As someone who used software on the PC, including many applications such as UR mentioned here, for many years, before switching most though not all my work to the Mac, I don’t think there’s evidence of generalised developer slackness of effort or inspiration, or weakened customer demand, on either platform. It’s just that some Mac programmes are better for certain tasks, whilst some Windows programmes are better for others. Horses for courses…
H
Posted by rogbar
Sep 2, 2010 at 06:34 PM
And strokes for folks.
Having used pretty much every information manager in my Windows decades, only Ecco Pro had more capabilities than I needed. All the others - OneNote, Evernote, Zoot, UltraRecall, even Lotus Agenda - paled by comparison - for me. Since I’ve gone to Mac, I have found that the combination of OmniOutliner and DevonThink pretty much covered my bases dependably and reliably.

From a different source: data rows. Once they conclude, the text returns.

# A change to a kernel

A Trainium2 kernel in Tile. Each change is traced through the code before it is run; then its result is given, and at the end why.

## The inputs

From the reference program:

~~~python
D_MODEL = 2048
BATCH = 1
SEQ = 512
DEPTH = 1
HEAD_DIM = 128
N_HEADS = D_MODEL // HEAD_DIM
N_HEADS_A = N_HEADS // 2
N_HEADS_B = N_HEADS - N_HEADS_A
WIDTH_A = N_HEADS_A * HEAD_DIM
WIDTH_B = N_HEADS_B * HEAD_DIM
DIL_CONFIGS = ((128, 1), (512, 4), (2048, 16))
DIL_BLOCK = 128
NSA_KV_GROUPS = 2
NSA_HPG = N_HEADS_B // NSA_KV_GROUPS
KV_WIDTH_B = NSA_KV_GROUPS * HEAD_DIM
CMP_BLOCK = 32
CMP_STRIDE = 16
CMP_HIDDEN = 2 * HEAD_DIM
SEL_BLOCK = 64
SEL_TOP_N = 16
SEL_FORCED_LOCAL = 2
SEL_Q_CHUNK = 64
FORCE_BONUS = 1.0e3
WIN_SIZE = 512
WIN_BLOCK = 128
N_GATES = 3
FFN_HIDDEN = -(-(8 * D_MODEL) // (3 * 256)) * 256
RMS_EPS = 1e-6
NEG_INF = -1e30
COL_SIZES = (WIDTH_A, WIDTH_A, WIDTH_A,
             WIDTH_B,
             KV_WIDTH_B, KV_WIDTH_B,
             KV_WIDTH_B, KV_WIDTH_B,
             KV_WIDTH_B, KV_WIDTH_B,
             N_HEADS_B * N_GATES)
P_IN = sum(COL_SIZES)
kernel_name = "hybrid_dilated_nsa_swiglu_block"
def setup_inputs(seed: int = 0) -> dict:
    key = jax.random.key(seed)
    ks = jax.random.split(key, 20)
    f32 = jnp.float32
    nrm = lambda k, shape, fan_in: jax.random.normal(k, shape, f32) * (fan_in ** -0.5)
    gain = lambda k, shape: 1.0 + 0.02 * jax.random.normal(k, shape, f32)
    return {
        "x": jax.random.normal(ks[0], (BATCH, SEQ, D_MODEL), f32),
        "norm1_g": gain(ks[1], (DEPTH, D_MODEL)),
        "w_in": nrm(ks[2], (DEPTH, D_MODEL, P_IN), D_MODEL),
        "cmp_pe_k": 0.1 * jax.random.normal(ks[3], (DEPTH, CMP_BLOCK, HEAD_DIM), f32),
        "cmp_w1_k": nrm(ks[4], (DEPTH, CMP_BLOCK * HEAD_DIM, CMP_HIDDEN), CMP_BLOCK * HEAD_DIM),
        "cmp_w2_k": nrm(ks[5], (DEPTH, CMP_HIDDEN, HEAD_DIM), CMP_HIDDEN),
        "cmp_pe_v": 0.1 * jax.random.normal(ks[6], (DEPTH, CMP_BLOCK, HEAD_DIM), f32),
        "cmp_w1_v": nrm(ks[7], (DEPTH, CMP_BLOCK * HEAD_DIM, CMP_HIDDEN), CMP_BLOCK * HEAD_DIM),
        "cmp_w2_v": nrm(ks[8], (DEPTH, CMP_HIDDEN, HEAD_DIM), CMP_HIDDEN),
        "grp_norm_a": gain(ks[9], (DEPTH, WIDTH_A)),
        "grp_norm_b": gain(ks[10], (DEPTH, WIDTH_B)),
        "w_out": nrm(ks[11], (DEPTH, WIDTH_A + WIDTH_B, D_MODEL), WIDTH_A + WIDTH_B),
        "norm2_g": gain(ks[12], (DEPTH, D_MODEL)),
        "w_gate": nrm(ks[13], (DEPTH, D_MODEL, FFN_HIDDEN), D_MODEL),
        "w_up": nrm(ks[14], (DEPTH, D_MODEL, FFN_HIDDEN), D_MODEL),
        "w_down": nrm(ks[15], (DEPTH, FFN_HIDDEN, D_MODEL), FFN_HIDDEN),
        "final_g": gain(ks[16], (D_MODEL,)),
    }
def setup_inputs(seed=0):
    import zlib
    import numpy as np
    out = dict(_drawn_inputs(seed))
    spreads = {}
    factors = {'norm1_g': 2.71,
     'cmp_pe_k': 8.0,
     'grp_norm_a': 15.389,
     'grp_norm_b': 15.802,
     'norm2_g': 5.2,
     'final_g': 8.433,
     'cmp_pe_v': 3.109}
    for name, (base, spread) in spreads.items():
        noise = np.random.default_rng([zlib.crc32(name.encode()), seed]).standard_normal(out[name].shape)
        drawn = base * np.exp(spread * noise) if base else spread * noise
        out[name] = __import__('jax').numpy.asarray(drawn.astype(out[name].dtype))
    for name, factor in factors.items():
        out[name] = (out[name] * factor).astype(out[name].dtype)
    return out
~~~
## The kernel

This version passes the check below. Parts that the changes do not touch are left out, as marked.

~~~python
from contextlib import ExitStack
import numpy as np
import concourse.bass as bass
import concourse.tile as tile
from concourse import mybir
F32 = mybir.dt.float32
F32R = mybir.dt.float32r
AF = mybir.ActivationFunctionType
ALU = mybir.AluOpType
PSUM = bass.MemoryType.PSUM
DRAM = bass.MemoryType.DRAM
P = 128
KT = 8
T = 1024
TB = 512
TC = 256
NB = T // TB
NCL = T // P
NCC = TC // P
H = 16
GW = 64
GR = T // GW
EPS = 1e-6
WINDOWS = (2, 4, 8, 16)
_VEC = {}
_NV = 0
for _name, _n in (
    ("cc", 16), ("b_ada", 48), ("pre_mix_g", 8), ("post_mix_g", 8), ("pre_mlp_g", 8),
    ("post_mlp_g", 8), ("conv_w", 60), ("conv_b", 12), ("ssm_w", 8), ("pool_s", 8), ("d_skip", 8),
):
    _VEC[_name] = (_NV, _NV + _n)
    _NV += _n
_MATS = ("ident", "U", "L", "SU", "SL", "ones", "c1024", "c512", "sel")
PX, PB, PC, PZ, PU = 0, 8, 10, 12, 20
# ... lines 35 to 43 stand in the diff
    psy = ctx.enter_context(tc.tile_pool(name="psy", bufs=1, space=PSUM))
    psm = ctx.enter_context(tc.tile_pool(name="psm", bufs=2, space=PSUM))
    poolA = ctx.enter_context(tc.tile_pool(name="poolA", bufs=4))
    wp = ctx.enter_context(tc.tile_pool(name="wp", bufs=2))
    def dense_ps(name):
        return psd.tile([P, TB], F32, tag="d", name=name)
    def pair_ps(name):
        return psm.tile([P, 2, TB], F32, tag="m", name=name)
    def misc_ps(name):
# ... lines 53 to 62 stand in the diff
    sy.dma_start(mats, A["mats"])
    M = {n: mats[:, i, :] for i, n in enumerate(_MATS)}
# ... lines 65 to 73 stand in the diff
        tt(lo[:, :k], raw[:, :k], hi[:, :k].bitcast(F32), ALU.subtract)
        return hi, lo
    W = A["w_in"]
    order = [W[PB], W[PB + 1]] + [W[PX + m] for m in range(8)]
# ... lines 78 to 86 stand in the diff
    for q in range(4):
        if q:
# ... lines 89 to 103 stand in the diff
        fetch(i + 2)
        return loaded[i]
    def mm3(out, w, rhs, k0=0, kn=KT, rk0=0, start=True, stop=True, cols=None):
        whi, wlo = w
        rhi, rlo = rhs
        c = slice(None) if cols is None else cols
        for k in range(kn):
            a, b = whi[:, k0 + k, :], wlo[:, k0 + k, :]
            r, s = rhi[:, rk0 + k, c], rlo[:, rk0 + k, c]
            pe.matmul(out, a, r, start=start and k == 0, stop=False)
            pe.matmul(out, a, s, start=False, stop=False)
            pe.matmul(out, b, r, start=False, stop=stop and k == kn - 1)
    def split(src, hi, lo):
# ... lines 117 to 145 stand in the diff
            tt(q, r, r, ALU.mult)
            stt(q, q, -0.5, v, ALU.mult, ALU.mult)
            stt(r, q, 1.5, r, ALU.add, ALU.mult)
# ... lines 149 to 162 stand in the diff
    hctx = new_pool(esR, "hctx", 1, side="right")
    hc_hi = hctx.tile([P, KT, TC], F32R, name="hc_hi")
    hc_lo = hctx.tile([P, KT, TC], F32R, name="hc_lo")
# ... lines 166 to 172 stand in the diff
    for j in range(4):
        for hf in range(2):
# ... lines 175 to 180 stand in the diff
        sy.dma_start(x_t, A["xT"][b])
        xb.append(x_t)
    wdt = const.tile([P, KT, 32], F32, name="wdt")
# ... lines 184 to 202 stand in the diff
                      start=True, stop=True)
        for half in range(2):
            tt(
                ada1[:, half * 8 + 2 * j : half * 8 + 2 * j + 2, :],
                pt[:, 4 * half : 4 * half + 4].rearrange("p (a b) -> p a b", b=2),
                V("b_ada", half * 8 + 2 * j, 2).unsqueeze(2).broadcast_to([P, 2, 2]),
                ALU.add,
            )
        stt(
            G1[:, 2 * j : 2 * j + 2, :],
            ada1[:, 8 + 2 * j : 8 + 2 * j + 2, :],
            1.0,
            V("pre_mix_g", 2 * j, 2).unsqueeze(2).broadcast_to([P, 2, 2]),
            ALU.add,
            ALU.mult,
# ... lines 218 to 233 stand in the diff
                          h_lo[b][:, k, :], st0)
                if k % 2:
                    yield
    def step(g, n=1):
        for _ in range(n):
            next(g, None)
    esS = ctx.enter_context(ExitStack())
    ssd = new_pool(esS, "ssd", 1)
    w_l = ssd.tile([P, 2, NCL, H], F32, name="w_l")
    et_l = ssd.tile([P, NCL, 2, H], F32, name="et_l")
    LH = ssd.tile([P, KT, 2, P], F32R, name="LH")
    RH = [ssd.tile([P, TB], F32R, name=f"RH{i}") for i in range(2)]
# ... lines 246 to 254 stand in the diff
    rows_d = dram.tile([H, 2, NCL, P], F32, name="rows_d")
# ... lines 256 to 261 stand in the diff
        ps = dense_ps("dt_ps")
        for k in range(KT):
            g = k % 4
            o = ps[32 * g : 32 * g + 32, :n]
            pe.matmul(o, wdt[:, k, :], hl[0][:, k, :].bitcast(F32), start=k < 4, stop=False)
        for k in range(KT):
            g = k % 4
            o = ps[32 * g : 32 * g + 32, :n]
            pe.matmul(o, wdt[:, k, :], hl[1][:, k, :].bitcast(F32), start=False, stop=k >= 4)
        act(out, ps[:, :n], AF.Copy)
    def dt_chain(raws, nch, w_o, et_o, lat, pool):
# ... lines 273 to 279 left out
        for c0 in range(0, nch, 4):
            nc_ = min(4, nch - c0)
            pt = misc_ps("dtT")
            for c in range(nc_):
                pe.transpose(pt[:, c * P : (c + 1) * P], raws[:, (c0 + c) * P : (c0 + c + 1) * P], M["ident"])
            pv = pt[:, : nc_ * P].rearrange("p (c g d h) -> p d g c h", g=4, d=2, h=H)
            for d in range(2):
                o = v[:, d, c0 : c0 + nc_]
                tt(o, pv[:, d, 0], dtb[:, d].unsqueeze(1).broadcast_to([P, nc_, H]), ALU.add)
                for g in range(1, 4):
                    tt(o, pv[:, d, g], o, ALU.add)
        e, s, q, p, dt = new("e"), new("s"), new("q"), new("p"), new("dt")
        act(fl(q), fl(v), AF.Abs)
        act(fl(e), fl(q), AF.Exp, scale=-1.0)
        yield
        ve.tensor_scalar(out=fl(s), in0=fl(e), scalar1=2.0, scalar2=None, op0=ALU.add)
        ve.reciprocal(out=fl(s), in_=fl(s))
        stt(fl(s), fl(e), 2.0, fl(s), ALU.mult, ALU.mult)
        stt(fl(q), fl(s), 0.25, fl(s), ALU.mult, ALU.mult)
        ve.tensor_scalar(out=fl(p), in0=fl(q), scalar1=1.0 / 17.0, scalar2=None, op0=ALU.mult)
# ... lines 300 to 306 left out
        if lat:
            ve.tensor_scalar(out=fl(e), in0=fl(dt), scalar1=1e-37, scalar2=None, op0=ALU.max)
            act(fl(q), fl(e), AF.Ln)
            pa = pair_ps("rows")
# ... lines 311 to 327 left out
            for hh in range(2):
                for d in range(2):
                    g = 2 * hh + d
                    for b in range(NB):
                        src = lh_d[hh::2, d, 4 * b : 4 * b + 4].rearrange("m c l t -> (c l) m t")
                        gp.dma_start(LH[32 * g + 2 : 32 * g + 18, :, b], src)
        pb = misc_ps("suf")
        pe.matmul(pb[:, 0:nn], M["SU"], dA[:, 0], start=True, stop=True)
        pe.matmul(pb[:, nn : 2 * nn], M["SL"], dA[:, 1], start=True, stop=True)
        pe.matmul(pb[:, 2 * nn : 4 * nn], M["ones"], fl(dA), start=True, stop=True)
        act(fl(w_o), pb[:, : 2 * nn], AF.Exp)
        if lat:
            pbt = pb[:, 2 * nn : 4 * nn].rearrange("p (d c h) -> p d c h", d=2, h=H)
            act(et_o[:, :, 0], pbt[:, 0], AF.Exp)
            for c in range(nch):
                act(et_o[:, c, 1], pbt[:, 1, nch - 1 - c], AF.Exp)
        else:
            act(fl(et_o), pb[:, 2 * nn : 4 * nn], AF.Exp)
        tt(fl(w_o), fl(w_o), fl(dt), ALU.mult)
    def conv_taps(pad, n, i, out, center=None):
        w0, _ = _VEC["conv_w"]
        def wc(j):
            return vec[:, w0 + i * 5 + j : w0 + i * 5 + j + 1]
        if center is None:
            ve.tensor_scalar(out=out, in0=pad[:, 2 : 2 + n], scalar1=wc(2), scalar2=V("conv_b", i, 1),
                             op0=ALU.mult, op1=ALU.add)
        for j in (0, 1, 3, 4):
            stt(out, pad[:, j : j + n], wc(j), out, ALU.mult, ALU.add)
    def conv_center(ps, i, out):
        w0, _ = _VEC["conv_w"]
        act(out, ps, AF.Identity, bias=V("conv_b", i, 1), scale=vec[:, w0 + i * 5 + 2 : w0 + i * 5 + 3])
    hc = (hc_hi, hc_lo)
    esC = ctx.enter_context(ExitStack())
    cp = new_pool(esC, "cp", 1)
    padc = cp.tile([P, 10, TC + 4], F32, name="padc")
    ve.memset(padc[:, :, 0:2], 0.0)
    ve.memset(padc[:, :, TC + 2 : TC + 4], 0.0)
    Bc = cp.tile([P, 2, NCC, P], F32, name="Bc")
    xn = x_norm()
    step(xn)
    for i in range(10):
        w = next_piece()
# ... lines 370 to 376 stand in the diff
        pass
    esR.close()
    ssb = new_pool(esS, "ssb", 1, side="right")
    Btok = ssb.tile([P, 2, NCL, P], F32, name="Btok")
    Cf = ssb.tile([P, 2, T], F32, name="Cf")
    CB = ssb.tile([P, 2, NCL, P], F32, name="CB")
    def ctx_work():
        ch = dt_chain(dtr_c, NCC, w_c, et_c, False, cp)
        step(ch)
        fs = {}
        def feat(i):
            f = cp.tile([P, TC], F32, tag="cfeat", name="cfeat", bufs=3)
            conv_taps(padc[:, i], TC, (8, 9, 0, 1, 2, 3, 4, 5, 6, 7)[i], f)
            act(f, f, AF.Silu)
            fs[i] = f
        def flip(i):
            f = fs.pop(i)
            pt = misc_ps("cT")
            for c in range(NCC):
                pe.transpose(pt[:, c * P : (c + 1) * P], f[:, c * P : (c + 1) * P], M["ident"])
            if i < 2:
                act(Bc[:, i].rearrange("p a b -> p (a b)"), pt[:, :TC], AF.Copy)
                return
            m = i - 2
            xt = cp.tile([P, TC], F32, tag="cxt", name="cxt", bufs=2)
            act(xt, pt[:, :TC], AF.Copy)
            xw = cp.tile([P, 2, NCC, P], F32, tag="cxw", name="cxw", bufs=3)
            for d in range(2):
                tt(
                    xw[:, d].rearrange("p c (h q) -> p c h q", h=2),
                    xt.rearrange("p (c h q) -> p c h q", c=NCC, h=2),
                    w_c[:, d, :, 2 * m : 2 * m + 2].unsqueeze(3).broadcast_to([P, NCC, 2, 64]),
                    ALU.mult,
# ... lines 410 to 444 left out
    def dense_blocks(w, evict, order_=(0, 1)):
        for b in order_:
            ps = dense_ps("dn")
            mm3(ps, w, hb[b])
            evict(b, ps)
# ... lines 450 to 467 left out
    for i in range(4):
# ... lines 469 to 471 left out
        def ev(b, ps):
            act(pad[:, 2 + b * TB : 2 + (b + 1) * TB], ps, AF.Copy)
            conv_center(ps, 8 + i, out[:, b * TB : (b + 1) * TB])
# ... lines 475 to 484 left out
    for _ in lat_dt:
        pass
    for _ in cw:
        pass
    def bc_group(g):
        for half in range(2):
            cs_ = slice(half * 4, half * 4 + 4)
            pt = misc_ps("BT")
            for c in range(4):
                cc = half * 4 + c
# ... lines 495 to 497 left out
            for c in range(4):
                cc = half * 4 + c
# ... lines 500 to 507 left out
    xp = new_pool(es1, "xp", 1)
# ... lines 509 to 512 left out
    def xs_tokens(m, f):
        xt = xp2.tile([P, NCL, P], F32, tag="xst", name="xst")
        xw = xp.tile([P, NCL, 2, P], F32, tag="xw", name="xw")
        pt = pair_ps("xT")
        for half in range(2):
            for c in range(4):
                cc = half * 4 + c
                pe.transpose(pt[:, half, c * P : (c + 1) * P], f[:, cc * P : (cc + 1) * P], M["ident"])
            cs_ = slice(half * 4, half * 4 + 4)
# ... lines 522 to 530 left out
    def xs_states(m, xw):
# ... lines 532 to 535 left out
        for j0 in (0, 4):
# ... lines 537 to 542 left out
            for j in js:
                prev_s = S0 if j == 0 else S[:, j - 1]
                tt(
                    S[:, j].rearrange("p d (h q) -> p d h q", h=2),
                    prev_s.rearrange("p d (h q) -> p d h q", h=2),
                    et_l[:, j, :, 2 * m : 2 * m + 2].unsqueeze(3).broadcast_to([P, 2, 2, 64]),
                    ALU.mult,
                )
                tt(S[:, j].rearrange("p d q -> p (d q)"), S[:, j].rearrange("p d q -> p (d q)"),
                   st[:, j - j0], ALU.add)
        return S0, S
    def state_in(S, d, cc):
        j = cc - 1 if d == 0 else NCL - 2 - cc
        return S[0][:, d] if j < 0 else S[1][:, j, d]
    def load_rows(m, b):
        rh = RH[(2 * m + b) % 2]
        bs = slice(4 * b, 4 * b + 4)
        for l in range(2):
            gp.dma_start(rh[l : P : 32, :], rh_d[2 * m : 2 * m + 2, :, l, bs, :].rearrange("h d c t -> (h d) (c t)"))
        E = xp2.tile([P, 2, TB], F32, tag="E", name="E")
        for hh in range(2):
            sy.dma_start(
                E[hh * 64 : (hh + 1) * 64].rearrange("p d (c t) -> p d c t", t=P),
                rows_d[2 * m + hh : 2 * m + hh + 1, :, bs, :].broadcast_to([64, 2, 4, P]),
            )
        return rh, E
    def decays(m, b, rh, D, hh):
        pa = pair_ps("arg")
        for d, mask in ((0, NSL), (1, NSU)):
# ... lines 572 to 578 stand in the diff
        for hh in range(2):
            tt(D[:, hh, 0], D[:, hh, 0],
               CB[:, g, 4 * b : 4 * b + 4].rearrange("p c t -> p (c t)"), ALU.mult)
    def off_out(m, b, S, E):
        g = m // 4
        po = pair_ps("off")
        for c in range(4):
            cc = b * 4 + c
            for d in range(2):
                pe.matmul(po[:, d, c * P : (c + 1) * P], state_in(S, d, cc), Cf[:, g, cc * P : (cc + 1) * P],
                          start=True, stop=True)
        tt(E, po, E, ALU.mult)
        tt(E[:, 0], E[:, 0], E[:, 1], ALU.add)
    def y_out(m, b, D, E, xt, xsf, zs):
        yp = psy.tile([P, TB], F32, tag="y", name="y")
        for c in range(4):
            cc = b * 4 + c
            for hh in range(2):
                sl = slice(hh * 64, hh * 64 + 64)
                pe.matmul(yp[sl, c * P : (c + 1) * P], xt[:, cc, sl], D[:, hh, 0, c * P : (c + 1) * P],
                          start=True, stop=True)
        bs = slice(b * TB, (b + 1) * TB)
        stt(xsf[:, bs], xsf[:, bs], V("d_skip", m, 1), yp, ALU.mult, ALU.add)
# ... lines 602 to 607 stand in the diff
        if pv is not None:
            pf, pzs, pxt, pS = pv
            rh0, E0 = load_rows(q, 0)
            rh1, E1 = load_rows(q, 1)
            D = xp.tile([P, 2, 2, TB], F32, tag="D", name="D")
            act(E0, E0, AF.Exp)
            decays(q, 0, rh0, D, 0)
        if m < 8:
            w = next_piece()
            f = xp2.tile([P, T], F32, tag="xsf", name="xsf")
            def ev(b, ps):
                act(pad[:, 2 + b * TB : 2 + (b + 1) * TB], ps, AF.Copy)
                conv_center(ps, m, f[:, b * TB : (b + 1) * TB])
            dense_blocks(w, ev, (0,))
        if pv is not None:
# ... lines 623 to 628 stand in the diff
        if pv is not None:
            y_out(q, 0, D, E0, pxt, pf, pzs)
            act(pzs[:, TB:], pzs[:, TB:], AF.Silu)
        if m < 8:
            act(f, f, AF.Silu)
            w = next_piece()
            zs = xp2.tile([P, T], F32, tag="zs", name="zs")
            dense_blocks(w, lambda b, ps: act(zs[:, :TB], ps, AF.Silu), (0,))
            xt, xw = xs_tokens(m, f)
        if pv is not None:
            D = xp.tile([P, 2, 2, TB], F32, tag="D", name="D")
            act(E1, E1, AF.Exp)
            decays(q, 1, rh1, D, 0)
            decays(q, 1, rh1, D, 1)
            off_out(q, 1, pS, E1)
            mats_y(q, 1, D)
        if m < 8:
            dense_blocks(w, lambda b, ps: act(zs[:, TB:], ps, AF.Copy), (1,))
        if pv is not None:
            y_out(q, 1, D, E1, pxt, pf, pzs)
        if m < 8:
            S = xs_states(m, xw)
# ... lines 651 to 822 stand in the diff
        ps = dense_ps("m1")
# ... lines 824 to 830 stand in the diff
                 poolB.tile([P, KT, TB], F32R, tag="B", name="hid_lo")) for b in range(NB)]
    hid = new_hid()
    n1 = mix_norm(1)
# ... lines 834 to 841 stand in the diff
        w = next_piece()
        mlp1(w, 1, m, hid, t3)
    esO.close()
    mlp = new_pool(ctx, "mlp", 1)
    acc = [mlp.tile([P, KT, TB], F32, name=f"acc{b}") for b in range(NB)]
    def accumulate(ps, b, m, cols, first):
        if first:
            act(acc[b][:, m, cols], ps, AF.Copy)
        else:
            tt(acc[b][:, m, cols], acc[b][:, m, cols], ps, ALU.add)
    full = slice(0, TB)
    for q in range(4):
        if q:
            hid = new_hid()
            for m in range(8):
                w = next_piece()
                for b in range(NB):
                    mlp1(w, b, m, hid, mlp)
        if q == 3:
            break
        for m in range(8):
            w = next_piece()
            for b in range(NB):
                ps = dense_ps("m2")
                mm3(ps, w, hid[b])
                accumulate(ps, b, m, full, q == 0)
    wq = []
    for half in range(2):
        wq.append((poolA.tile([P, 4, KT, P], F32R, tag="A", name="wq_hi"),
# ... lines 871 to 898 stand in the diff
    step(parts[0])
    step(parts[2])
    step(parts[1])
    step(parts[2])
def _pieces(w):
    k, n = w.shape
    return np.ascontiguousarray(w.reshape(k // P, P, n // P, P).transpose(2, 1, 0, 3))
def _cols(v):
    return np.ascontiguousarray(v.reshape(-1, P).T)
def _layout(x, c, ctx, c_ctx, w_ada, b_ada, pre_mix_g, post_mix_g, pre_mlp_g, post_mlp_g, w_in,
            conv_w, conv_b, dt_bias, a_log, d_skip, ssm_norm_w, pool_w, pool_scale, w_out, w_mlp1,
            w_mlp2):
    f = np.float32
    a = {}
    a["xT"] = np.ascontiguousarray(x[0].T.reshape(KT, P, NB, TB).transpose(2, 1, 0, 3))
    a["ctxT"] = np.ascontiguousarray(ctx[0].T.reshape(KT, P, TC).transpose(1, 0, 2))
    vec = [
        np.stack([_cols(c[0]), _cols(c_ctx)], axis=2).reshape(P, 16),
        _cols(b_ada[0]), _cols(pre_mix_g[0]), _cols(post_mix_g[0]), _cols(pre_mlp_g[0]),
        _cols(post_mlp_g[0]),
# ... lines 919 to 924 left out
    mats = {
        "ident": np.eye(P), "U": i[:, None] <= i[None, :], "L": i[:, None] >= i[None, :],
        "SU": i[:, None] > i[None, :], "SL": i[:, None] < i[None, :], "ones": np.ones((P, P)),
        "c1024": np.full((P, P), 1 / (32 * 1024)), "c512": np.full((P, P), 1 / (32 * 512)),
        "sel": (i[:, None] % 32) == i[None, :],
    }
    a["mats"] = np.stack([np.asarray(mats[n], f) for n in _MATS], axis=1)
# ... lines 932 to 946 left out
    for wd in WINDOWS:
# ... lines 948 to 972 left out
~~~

I agree that DT isn’t eye candy. But it’s by no means ugly (as, alas, I find Zoot to be). It was clearly designed to be industrial-strength, rock-solid and bullet-proof. I’ve yet to crash it or even make it burp. The combination of nested folders (which some programs like Yojimbo amazingly don’t have), and tagging, the terrific AI features, and - most importantly for me - the Replicate function, mean that I can organize my stuff any way I want, look at my data in different ways, and make connections I might not have known existed. I use it a lot and feel I’ve still only scratched the surface of what this remarkable program can do. I respect anyone who tries it and rejects it - but I’m a big fan.